I understand the logic. Dubas knows Rielly from his Toronto days. The Penguins blue line could use a puck-mover who can log big minutes. And if you believe the window with Crosby, Malkin, and Letang is still open, you make win-now moves.

But here's the thing: Kindel is the win-now move. He's already contributing on an entry-level deal that carries a $975,000 cap hit through 2028. He's on pace for a historic rookie season. And he's 18 years old.

The Penguins have two prospects in Rutger McGroarty and Ville Koivunen who project as complementary middle-six pieces.
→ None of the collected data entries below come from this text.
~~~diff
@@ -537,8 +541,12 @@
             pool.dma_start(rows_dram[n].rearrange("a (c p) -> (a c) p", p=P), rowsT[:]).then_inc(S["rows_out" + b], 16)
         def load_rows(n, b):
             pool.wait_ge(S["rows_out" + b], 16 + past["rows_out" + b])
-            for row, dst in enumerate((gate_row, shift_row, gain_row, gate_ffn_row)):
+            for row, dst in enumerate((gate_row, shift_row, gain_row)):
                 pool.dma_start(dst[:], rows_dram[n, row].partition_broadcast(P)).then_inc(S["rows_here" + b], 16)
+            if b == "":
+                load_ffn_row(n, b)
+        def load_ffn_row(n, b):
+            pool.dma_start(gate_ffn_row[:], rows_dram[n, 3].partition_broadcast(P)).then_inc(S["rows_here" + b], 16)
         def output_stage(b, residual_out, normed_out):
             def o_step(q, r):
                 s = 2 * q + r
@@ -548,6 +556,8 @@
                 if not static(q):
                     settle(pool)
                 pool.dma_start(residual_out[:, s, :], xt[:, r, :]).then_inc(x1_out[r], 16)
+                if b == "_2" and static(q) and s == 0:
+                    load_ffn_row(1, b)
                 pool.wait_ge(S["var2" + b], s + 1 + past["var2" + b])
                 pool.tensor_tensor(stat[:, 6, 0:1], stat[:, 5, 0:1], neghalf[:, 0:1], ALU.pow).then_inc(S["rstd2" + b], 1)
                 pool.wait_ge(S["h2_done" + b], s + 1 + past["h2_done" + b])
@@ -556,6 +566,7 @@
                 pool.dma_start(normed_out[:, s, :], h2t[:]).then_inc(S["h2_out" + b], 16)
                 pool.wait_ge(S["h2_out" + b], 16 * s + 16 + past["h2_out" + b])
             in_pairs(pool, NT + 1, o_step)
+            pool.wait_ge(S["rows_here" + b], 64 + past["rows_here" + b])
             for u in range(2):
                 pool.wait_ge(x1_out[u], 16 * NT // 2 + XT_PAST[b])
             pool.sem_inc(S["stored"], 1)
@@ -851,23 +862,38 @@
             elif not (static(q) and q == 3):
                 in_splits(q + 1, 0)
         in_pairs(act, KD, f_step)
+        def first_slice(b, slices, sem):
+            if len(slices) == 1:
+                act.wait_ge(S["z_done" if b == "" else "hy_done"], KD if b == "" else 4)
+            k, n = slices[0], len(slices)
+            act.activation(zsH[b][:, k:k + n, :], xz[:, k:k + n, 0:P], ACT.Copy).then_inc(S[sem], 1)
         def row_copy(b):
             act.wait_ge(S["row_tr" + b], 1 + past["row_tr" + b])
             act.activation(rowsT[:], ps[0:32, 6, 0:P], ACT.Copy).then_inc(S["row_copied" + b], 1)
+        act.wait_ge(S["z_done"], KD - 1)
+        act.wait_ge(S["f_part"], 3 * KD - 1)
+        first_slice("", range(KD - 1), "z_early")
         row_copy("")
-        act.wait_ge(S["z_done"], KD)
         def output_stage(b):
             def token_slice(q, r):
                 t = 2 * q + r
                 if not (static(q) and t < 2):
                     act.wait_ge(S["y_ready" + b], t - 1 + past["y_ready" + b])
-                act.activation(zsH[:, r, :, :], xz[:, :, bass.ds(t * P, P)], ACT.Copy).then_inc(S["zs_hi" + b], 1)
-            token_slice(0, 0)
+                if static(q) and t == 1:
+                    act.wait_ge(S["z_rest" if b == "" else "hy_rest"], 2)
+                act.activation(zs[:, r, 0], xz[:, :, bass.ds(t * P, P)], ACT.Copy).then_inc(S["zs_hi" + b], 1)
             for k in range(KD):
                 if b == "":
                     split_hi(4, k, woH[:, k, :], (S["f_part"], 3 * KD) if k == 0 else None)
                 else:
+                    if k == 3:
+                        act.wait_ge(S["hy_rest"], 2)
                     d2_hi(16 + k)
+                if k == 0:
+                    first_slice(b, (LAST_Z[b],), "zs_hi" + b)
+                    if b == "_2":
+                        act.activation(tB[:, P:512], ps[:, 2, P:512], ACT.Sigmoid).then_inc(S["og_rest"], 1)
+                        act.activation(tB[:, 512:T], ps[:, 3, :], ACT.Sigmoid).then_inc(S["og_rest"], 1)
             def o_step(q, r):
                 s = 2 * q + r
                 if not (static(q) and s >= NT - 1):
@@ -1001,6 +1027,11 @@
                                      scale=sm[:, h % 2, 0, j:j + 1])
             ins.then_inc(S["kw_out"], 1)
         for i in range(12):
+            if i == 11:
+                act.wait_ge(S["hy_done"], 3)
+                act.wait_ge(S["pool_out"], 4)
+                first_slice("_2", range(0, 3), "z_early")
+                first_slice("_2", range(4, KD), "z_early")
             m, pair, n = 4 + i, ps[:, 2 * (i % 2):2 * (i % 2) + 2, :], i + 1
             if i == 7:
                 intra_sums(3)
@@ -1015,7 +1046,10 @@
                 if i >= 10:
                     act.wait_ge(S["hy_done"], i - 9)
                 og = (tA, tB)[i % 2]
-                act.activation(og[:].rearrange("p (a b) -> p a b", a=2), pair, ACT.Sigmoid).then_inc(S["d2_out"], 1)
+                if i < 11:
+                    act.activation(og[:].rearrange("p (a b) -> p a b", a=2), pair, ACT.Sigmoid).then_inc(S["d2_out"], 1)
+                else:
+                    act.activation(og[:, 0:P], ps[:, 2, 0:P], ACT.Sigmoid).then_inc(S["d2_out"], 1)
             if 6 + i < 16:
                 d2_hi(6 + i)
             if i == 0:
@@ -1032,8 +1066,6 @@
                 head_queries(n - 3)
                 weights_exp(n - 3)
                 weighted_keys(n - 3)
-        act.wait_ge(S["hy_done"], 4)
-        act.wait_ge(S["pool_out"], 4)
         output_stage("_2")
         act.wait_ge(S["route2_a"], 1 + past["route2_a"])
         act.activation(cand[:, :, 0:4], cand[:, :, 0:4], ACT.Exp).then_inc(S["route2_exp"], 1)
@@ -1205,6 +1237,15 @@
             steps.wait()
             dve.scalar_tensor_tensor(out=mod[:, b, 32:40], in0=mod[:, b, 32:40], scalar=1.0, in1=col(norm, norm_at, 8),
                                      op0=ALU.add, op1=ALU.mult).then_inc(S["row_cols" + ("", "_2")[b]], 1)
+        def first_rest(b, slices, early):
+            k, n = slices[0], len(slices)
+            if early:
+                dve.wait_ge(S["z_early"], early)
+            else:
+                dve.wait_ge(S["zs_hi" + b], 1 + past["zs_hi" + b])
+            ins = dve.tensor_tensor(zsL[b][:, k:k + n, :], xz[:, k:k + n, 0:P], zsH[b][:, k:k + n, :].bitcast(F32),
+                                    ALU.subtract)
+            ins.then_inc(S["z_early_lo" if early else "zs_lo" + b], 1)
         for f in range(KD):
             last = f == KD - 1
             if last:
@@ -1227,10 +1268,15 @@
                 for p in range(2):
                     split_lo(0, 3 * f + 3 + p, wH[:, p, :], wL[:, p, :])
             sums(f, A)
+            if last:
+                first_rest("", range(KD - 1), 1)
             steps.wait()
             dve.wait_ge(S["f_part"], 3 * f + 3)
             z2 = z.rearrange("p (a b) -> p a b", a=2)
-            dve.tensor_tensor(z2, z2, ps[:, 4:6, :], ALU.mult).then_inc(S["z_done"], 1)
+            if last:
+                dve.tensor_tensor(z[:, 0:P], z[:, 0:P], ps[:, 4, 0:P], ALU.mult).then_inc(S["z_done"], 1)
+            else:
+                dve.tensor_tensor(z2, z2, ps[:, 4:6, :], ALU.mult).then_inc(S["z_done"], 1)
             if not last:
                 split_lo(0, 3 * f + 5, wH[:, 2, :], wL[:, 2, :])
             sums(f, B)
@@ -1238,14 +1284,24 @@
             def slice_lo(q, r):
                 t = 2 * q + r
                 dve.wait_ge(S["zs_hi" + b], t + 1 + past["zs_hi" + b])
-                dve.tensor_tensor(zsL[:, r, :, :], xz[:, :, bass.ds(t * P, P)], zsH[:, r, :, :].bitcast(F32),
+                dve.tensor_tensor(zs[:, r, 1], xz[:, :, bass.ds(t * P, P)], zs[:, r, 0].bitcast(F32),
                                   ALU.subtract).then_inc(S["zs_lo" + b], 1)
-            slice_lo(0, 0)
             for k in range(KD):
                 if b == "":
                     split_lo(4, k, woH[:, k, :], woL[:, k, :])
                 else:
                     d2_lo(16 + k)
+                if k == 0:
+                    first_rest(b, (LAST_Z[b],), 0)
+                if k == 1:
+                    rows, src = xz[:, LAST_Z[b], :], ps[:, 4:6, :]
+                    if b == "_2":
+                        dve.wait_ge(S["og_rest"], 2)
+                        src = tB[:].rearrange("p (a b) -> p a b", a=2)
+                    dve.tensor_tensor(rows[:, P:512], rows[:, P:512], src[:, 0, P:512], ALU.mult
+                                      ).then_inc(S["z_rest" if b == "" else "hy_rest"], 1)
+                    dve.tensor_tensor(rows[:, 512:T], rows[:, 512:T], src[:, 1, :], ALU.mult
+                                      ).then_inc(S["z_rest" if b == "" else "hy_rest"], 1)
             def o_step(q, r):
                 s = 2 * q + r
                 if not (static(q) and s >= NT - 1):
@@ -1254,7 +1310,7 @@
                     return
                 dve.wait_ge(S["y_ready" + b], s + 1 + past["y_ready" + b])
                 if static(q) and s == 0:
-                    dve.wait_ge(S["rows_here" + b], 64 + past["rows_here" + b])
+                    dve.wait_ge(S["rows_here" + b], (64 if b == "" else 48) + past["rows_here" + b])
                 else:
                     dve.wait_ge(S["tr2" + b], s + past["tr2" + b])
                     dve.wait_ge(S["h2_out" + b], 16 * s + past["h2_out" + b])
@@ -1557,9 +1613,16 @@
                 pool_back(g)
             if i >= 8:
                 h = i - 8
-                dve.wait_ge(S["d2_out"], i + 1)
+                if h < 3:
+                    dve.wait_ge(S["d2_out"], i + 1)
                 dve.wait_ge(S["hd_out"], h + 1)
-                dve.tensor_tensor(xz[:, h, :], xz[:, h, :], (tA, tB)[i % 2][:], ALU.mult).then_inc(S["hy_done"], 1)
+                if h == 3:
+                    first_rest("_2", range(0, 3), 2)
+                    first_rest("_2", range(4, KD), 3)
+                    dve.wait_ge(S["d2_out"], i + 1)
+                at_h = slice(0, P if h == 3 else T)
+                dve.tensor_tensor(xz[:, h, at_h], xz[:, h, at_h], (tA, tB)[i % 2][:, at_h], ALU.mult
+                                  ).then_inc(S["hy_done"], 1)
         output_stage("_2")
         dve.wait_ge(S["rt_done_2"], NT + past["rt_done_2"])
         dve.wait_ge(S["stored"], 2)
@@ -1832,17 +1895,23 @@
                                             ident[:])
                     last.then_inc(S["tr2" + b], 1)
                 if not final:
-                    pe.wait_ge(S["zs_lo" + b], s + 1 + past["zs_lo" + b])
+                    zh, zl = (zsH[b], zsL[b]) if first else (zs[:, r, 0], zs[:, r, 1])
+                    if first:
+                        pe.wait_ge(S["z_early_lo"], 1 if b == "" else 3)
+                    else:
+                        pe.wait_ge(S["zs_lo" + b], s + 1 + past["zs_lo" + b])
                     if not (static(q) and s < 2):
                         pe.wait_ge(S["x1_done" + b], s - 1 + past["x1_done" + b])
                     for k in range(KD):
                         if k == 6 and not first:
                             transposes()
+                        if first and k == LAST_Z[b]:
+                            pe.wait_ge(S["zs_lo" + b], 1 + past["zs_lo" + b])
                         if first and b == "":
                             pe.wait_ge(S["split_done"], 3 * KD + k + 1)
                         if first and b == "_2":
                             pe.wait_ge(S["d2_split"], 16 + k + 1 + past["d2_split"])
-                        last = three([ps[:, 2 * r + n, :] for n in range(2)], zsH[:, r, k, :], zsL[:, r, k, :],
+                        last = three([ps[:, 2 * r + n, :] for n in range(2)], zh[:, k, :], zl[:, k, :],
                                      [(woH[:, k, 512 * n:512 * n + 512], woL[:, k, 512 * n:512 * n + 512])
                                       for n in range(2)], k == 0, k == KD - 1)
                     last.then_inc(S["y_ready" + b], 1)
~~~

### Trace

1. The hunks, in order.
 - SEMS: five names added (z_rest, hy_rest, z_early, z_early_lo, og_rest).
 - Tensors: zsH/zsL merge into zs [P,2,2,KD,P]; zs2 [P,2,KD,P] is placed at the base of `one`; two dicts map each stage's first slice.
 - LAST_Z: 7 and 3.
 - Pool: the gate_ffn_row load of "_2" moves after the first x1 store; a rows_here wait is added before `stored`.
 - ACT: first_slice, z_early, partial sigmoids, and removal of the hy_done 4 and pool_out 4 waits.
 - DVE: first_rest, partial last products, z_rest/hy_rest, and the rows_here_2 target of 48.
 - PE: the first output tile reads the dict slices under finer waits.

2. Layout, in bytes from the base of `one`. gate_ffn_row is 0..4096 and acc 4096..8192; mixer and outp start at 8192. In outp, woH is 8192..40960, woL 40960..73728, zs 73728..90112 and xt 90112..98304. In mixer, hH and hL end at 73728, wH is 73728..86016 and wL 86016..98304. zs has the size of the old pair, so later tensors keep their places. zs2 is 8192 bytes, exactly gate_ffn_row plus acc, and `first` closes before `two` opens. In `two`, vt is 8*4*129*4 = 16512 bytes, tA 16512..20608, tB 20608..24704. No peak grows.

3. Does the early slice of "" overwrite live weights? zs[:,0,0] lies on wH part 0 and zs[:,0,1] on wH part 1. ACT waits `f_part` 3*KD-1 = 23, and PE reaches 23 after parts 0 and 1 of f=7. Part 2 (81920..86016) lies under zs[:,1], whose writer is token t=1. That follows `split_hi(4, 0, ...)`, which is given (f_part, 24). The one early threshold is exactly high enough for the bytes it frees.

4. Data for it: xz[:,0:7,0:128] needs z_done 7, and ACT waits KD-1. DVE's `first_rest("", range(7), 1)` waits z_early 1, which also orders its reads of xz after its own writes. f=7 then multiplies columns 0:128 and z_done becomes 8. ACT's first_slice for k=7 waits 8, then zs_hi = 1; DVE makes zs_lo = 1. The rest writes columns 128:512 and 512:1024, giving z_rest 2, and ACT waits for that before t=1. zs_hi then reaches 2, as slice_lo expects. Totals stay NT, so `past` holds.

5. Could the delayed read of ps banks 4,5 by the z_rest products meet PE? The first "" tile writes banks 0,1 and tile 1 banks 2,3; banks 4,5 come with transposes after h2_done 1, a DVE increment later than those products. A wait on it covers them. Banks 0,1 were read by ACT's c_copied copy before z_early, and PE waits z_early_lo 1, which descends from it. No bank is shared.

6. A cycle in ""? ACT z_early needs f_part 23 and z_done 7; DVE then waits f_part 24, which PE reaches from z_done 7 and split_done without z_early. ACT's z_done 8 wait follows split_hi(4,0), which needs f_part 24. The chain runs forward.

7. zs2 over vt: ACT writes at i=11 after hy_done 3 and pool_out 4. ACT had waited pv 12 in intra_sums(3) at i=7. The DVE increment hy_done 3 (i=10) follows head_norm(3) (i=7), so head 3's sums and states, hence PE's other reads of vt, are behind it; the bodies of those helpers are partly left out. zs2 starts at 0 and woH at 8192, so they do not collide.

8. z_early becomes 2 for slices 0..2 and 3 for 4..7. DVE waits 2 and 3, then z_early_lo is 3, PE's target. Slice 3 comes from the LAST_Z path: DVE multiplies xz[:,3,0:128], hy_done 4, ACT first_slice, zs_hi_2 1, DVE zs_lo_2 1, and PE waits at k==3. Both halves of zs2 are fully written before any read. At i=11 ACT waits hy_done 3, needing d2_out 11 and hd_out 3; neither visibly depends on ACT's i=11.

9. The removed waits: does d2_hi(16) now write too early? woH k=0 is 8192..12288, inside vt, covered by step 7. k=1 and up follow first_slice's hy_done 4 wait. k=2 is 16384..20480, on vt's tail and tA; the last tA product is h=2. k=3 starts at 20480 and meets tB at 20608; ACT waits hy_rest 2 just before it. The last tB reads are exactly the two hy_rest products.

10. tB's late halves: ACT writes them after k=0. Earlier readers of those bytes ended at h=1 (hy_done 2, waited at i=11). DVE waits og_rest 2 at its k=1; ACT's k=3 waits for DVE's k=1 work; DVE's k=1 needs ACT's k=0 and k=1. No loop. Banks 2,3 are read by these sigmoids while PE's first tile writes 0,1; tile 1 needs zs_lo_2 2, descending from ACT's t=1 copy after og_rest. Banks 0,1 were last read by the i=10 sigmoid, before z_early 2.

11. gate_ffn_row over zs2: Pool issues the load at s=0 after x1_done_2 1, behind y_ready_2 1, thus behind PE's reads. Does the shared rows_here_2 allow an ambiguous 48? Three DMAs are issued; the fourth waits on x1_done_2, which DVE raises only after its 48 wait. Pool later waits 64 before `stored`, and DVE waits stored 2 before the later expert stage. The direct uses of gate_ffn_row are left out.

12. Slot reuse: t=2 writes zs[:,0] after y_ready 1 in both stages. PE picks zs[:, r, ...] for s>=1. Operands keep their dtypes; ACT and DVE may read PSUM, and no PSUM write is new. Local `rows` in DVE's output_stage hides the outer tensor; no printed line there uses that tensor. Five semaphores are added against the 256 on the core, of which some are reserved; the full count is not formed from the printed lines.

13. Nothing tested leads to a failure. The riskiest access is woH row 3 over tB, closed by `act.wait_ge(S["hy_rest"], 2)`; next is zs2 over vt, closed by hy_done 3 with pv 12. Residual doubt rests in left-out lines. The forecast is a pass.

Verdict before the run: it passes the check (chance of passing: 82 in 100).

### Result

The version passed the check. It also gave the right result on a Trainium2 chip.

Kindel is the only forward prospect in the system with legitimate star potential. If he hits his ceiling, we're talking about a point-per-game player who can elevate elite linemates.

Trading that for a 31-year-old defenseman with term, even with salary retained, would be the kind of short-term thinking that got the Penguins into prospect purgatory in the first place.

What's Next: The Nine-Game Threshold and Beyond

Kindel has already burned the first year of his entry-level contract—he made the opening night roster and never looked back. The nine-game tryout is irrelevant now. He's here to stay.

The question is role expansion. Right now, he's cemented as the 3C, but with Sidney Crosby sidelined with a lower-body injury, we're getting a preview of what higher leverage looks like. The Penguins have been careful not to rush him, but the training wheels are coming off.

What I'm watching down the stretch:

  • Faceoff consistency: Can he maintain north of 50 percent against playoff-caliber centers?
  • Physical rigors: The WHL playoffs are one thing. An 82-game NHL season is another. How does his body hold up?
  • Chemistry with the top six: If Crosby's injury lingers, Kindel might get reps with Malkin or Rakell.

The Bottom Line

The Penguins entered this season with questions about their competitive window. Sidney Crosby turns 39 this summer. Evgeni Malkin and Kris Letang aren't getting younger. The conventional wisdom said this team needed to tear it down and rebuild through the draft.

Then Ben Kindel happened.

He's not just a feel-good story. He's proof that Dubas can identify talent that others miss. He's proof that the Penguins can inject youth without sacrificing competitiveness. And he's proof that sometimes the smartest move is letting the kids play.

If I'm a betting man, I'm not worrying about the trade rumors. I'm looking at that $975,000 cap hit for three more years and smiling. I'm watching a kid from Coquitlam, BC, who grew up rooting for Italy in soccer, become the most important forward prospect this organization has produced in a decade.

The Ben Kindel autograph signing events are getting longer lines. The highlight packages are getting better. And the Pittsburgh Penguins, against all odds, are getting younger without getting worse.

That's not a reach at 11th overall. That's a steal.

And if Dubas is smart, he'll hang up the phone, keep the kid, and let the future arrive on its own timeline.